How To Stop The Snarky Voice In Your Head From Killing Your Productivity


There’s a jerk inside all of us: we roll our eyes when someone in line has a complicated order, curse at little old ladies who don’t drive fast enough, and sneer at people who are just too happy. Over time, that snark kills our productivity and poisons our relationships. Here’s how to keep your inner jerk in check.

Title quote courtesy of Anna Holmes.

There’s a difference between being occasionally sarcastic and a little derisive in your head, but when negativity becomes your default reaction, you have a problem. You may have had a wake-up moment, much like Anna Holmes, founding editor of Jezebel, had when she realised she was sneering at someone for no reason other than that the person was happy.
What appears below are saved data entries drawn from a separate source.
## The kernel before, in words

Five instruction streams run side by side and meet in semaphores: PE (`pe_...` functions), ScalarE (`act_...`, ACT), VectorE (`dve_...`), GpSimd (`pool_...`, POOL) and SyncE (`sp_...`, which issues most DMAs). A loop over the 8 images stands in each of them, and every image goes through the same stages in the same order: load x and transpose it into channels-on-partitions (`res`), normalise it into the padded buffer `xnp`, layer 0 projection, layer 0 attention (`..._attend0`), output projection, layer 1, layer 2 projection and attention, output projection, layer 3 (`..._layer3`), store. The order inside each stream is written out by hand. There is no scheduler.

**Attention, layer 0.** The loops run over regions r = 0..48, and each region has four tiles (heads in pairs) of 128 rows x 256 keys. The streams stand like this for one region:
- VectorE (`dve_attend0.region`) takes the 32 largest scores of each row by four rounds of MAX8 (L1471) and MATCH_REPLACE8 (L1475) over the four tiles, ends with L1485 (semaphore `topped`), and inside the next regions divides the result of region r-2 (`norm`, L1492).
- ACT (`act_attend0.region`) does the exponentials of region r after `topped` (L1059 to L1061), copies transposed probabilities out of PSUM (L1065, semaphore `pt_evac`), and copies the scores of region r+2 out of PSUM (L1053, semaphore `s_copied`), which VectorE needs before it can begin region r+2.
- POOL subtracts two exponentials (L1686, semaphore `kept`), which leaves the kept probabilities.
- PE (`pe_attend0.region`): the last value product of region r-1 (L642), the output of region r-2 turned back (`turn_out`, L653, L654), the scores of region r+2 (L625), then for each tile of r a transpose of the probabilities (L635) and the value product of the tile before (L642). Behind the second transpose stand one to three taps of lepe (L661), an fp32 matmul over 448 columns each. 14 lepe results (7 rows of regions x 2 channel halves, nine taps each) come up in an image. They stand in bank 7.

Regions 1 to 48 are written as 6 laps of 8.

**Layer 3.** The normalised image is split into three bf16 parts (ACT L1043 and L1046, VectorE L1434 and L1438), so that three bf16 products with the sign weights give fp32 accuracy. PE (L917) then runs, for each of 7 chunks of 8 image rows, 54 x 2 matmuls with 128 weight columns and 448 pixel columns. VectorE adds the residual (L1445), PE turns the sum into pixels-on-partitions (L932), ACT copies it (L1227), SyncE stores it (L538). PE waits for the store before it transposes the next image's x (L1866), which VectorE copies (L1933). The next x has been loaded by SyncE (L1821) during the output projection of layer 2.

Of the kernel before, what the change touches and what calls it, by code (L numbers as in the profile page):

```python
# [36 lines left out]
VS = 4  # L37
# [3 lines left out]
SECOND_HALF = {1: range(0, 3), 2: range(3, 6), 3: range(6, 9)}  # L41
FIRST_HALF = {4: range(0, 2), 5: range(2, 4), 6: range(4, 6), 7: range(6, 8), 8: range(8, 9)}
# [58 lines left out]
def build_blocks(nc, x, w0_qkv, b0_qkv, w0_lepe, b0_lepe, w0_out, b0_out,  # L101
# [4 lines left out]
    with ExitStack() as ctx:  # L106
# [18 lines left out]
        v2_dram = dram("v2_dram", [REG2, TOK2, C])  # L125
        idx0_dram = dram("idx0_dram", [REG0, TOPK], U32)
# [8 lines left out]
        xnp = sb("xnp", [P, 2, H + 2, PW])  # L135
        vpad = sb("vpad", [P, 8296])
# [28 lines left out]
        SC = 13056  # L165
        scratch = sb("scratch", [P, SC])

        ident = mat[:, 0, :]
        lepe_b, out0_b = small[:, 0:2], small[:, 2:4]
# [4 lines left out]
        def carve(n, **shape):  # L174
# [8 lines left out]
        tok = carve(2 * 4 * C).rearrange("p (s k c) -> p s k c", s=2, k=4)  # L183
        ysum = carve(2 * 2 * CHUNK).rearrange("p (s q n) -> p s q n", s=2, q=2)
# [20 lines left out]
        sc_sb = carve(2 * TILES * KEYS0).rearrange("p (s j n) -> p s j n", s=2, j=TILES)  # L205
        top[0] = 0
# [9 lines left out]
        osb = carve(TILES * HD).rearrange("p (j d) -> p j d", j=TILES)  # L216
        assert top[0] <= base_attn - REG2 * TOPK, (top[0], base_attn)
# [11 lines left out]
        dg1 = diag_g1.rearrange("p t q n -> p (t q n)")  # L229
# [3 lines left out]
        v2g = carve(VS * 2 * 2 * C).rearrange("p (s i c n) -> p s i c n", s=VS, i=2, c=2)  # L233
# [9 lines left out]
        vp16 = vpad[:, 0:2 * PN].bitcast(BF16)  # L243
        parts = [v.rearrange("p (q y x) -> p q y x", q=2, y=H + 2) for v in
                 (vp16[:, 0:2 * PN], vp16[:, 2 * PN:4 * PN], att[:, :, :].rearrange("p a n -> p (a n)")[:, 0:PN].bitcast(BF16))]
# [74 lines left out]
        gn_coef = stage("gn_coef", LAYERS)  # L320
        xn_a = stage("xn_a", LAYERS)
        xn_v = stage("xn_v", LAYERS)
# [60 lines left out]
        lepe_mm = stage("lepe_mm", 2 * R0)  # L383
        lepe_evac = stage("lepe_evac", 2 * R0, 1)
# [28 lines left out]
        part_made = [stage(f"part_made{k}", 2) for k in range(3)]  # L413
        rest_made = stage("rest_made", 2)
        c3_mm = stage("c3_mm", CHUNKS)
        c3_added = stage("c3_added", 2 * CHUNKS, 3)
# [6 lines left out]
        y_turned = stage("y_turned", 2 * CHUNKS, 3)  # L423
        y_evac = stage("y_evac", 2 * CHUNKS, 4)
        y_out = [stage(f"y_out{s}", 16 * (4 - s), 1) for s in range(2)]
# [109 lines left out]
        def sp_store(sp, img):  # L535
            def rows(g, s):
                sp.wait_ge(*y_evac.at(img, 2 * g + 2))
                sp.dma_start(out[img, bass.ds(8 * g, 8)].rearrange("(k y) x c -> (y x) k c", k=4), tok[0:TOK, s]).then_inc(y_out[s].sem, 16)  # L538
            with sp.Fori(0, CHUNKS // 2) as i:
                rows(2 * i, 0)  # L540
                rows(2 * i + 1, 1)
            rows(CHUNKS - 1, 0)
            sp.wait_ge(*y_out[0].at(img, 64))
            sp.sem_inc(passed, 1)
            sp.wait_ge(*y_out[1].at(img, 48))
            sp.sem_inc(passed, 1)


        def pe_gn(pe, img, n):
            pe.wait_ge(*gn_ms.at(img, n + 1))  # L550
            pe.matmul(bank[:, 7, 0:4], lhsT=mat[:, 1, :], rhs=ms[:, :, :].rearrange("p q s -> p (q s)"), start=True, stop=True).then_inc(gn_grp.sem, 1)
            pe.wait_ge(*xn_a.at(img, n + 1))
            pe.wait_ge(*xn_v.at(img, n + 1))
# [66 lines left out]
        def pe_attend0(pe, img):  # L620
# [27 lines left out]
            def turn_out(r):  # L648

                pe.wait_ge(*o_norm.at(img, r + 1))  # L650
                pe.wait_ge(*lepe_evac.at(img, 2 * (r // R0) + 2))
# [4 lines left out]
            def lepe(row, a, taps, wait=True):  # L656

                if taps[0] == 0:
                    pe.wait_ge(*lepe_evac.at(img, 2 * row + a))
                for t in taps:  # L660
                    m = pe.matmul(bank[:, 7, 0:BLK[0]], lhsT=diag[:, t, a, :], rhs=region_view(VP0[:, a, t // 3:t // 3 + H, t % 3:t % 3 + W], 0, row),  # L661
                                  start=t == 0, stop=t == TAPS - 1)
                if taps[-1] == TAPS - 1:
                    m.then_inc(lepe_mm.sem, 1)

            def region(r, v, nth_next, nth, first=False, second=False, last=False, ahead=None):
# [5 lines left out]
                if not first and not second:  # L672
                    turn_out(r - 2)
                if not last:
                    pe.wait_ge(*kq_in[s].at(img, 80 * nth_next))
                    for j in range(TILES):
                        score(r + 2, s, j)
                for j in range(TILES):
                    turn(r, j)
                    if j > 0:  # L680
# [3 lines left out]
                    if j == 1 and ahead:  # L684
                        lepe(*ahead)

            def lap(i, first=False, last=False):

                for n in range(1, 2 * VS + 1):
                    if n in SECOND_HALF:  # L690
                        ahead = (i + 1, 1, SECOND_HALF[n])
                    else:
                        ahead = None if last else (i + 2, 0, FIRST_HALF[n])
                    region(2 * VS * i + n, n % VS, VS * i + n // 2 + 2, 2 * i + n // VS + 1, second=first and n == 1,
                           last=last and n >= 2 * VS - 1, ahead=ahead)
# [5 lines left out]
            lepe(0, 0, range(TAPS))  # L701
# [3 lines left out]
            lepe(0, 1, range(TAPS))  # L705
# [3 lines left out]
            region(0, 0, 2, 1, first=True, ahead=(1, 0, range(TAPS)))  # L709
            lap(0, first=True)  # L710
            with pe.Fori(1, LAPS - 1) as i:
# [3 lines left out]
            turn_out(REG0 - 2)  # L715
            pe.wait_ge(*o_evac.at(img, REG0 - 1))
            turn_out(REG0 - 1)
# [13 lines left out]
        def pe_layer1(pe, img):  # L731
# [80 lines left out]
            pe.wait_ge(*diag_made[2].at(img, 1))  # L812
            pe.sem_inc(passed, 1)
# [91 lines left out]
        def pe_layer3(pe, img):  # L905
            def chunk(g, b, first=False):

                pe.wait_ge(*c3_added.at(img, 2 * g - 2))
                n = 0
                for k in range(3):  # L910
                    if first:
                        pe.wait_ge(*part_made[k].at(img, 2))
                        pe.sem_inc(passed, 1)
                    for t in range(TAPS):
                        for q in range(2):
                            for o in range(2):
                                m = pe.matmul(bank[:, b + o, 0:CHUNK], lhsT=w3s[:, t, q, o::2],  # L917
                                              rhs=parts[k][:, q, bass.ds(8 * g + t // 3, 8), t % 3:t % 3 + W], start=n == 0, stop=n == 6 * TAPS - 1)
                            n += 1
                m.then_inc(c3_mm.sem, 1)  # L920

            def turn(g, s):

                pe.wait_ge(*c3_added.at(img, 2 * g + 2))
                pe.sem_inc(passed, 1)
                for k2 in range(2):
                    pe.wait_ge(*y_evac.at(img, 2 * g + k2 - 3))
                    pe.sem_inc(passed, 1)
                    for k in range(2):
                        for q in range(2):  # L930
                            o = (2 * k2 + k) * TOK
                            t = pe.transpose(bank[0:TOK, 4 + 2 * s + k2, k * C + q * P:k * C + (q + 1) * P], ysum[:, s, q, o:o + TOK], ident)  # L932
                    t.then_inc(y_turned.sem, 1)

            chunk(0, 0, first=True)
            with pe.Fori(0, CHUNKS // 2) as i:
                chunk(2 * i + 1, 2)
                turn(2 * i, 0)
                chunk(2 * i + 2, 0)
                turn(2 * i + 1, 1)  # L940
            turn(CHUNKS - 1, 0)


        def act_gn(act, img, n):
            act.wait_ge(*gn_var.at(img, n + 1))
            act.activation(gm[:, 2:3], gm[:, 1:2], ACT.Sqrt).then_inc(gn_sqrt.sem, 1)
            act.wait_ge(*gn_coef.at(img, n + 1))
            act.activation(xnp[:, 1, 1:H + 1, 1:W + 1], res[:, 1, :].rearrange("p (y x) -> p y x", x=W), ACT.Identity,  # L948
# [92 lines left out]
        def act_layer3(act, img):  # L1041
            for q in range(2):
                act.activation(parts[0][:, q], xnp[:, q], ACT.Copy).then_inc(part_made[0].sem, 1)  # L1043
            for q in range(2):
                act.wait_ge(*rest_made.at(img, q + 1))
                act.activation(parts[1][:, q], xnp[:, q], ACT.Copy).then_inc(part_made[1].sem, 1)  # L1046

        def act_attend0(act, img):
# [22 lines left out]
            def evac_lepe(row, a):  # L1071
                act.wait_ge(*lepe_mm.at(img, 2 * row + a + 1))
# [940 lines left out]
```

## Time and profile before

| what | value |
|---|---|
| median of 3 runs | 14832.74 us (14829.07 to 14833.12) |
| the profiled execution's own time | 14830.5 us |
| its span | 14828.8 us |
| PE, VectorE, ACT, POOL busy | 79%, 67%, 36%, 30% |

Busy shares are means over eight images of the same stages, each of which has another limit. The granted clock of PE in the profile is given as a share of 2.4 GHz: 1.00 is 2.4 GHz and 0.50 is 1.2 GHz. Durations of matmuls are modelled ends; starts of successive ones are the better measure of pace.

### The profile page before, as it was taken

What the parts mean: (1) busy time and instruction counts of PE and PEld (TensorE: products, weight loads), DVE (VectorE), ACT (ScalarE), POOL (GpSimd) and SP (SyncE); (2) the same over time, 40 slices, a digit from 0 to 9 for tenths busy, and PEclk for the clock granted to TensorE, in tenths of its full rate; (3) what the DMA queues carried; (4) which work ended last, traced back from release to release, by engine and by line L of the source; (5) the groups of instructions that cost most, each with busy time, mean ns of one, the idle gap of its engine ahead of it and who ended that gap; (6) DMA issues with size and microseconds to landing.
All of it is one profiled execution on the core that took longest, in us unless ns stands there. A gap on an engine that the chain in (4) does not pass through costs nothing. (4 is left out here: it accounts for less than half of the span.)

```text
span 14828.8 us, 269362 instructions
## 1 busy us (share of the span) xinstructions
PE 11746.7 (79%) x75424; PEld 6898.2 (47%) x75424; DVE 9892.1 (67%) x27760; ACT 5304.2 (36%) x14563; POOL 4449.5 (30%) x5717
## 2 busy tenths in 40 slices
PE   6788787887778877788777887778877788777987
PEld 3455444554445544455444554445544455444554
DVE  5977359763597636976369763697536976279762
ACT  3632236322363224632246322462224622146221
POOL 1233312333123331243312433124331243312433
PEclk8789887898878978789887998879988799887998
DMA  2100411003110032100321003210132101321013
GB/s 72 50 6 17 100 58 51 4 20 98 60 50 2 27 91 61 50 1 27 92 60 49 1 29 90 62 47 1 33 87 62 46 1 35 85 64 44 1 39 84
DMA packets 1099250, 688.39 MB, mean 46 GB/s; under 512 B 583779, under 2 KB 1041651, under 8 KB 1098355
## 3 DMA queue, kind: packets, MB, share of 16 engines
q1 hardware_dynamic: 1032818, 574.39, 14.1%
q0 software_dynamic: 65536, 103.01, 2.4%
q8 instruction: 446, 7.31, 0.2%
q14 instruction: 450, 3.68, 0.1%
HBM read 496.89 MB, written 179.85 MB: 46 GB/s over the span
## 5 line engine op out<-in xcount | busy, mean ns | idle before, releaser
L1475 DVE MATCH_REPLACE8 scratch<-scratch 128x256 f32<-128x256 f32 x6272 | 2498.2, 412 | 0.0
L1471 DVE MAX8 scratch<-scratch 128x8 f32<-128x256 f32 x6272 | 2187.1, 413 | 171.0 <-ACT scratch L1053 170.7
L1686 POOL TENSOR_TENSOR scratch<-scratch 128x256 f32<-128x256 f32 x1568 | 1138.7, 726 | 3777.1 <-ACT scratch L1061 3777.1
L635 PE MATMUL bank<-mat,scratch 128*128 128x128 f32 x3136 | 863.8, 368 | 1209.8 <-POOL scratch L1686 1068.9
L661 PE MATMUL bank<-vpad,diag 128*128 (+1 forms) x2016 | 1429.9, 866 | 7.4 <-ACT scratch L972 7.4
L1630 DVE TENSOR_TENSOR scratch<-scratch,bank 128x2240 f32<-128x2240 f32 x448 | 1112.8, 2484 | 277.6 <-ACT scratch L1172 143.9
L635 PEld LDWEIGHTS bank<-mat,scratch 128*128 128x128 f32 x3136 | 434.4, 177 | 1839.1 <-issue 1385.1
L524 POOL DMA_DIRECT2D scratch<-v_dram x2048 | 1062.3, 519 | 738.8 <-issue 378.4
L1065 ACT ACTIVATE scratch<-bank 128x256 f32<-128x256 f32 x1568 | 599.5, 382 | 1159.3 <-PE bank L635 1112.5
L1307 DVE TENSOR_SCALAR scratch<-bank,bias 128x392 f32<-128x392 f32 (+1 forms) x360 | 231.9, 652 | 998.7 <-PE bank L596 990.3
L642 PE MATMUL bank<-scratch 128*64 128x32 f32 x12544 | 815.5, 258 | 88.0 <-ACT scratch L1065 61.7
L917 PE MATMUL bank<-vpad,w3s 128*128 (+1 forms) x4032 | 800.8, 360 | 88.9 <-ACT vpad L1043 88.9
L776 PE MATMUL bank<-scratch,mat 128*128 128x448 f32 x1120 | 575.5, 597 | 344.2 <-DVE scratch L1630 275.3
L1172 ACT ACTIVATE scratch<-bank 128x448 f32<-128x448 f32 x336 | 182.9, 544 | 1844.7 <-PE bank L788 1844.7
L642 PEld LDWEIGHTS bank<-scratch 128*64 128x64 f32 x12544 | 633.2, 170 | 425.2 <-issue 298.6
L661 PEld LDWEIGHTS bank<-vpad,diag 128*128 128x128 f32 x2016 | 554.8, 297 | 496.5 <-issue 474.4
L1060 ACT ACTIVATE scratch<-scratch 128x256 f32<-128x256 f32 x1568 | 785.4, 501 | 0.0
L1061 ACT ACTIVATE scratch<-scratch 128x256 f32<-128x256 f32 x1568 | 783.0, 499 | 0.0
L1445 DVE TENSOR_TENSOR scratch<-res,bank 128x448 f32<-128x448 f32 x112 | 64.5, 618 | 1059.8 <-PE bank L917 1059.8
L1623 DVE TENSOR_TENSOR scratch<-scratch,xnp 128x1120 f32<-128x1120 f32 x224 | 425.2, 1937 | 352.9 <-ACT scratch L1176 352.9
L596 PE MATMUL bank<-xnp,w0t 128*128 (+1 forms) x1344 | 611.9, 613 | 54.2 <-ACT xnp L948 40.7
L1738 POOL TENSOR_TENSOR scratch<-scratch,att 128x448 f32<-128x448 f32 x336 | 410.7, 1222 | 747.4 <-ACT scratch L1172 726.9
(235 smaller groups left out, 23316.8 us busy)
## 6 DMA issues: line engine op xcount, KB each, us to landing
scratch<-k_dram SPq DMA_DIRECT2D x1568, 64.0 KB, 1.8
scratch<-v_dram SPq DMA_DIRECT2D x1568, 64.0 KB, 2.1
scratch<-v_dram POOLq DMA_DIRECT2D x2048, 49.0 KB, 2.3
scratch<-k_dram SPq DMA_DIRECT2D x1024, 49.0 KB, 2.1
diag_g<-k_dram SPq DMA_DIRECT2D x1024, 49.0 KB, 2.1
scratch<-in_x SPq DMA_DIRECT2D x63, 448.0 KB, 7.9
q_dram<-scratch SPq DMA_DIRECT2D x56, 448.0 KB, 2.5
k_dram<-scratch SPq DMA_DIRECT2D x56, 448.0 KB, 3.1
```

Here’s what she said:

How about a quick check. Do you:

  • Roll your eyes at every “hipster” who, by most accounts, is just a person trying (successfully or not) to dress fashionably?
  • Primarily complain about how horrible people/things are on Facebook/Twitter?
  • Get angrier every passing moment that you stand in line at the supermarket or have to wait for your check to arrive at a restaurant?
  • Find you’re constantly frustrated with coworkers who don’t “get it”?
  • Comment angrily on blogs, videos and other websites (usually beginning with “ummm” and ending with “just saying”?
  • Feel like it’s OK to be a complete jerk, as long as you’re “witty” about it?

Sounding familiar? You may have a problem. We sat down with Roger S. Gil, marriage and family therapist, and clinical psychologist Dr Jeffrey DeGroat, to determine when enough is too much, and what to do if you have a snark problem.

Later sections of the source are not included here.